Schwalm-Eder. Der Melsunger SPD-Stadtverordnete Dieter Grün nimmt sein Mandat nicht wahr, und das Parlament kann nichts daran ändern. Grün ist von den Melsungern 2011 in die Stadtverordnetenversammlung gewählt worden. Diesem Vertretungsauftrag kommt er nicht nach.

Er fehlt in den Fraktionssitzungen und in den Sitzungen der Stadtverordnetenversammlung. "Das ist stiller Protest. Keinesfalls schwänze ich die Sitzungen", rechtfertigt der 68-jährige Grün. Er sei von seiner eigenen Fraktion politisch kaltgestellt worden und bringe diesen Unmut zum Ausdruck.

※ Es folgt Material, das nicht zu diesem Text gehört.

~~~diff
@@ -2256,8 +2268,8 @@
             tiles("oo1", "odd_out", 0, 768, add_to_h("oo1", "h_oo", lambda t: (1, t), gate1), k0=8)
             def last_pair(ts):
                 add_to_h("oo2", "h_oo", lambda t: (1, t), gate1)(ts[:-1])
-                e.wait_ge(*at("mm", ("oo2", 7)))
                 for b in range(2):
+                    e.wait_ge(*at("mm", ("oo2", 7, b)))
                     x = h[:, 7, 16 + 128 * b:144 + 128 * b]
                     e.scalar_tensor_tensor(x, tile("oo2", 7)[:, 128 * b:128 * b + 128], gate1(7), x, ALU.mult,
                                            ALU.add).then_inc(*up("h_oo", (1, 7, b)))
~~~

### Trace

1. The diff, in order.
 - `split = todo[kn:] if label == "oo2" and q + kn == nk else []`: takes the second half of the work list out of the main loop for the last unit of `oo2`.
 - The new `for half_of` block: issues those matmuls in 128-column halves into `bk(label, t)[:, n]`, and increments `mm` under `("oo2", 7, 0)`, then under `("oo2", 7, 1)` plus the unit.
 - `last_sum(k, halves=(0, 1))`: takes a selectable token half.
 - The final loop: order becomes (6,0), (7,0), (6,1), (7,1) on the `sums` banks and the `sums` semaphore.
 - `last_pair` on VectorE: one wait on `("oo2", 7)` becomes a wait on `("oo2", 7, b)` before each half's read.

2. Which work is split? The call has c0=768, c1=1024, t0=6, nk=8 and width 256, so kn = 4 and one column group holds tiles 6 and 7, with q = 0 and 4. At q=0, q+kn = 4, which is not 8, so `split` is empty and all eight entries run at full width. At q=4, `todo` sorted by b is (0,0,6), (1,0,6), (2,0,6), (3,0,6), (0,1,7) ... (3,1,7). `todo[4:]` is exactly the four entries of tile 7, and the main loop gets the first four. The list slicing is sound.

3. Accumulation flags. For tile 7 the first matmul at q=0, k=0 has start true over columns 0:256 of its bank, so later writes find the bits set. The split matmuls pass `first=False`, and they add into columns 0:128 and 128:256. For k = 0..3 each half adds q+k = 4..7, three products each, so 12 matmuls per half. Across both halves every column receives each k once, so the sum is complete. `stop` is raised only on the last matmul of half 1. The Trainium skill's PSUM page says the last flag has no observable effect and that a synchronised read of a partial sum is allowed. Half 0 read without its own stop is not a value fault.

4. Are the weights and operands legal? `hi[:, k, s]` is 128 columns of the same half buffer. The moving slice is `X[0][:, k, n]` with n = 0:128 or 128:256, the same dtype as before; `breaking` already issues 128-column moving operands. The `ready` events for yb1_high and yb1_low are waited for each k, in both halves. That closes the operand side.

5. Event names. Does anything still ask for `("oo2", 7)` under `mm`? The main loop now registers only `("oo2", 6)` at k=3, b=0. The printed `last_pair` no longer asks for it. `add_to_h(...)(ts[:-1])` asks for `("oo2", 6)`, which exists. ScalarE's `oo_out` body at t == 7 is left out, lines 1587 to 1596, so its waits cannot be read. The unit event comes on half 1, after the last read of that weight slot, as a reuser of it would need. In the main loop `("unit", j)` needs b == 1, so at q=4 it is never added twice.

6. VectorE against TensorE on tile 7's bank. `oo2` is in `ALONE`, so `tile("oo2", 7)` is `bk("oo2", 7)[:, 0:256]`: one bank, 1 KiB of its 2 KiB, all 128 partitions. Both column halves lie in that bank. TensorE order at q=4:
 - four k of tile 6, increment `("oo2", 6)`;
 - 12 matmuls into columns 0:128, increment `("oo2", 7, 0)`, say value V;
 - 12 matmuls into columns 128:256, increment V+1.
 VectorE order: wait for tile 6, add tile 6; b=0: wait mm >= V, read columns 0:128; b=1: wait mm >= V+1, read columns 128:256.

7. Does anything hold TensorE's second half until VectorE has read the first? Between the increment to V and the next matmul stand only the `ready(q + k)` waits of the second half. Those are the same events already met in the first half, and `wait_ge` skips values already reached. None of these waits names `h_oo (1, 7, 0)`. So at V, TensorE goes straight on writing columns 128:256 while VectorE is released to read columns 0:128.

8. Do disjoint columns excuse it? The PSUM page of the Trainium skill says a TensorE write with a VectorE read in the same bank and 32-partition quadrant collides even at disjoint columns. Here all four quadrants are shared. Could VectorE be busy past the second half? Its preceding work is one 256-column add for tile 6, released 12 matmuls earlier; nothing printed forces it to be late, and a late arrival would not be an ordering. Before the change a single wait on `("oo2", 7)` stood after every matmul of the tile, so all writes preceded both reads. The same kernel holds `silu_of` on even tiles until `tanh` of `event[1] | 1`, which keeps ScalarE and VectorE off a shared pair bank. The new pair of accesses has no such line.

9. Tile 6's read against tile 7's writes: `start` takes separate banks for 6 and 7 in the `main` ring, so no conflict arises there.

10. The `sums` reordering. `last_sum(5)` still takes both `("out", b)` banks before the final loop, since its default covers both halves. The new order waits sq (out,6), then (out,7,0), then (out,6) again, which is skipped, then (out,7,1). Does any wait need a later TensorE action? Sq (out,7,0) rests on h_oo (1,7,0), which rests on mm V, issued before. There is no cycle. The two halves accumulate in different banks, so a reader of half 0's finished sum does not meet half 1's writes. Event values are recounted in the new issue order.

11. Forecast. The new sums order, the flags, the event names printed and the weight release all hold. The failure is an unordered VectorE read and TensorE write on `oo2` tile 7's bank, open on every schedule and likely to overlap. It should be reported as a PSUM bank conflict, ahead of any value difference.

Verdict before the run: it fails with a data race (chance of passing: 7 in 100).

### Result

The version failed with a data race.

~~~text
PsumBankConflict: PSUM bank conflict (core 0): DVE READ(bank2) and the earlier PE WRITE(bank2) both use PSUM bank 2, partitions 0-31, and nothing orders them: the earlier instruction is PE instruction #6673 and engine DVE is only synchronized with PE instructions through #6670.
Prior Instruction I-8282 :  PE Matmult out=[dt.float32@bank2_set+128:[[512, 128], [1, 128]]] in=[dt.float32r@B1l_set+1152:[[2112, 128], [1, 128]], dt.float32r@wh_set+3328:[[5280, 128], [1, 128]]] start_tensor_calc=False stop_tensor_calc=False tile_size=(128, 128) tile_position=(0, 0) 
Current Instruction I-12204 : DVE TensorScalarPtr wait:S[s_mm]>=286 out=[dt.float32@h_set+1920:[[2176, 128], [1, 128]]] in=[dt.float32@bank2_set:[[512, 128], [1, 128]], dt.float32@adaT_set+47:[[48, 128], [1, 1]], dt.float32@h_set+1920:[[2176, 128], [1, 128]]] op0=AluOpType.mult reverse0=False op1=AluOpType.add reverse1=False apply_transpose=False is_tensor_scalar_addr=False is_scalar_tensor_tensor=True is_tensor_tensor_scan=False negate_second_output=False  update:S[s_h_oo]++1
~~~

Aus Parteikreisen heißt es zum Fehlen von Grün nur: Es habe ein persönliches Zerwürfnis innerhalb des Parlaments gegeben.

Das Pikante: Laut Hessischer Gemeindeordnung (HGO) gibt es keine Möglichkeit, Abgeordnete zu zwingen, ihr Mandat niederzulegen. "Das ist in der HGO nicht vorgesehen. Das stimmt", sagt Johannes Heger, Jurist beim Hessischen Städte- und Gemeindebund. Der Mandatsträger müsste sein Ehrenamt schon freiwillig niederlegen - ähnlich verhalte es sich bei Vorständen in Vereinen.

Verlieren kann man sein Mandat indes schon: Ein Richter kann die Wählbarkeit aberkennen, damit erlischt auch das Mandat oder der Betroffene verlegt seinen Wohnsitz.

"Wenn von so einem Fernbleiben Mehrheitsverhältnisse betroffen wären, hätte die Fraktion wohl einfach Pech gehabt", sagt Heger. Der Wähler natürlich auch.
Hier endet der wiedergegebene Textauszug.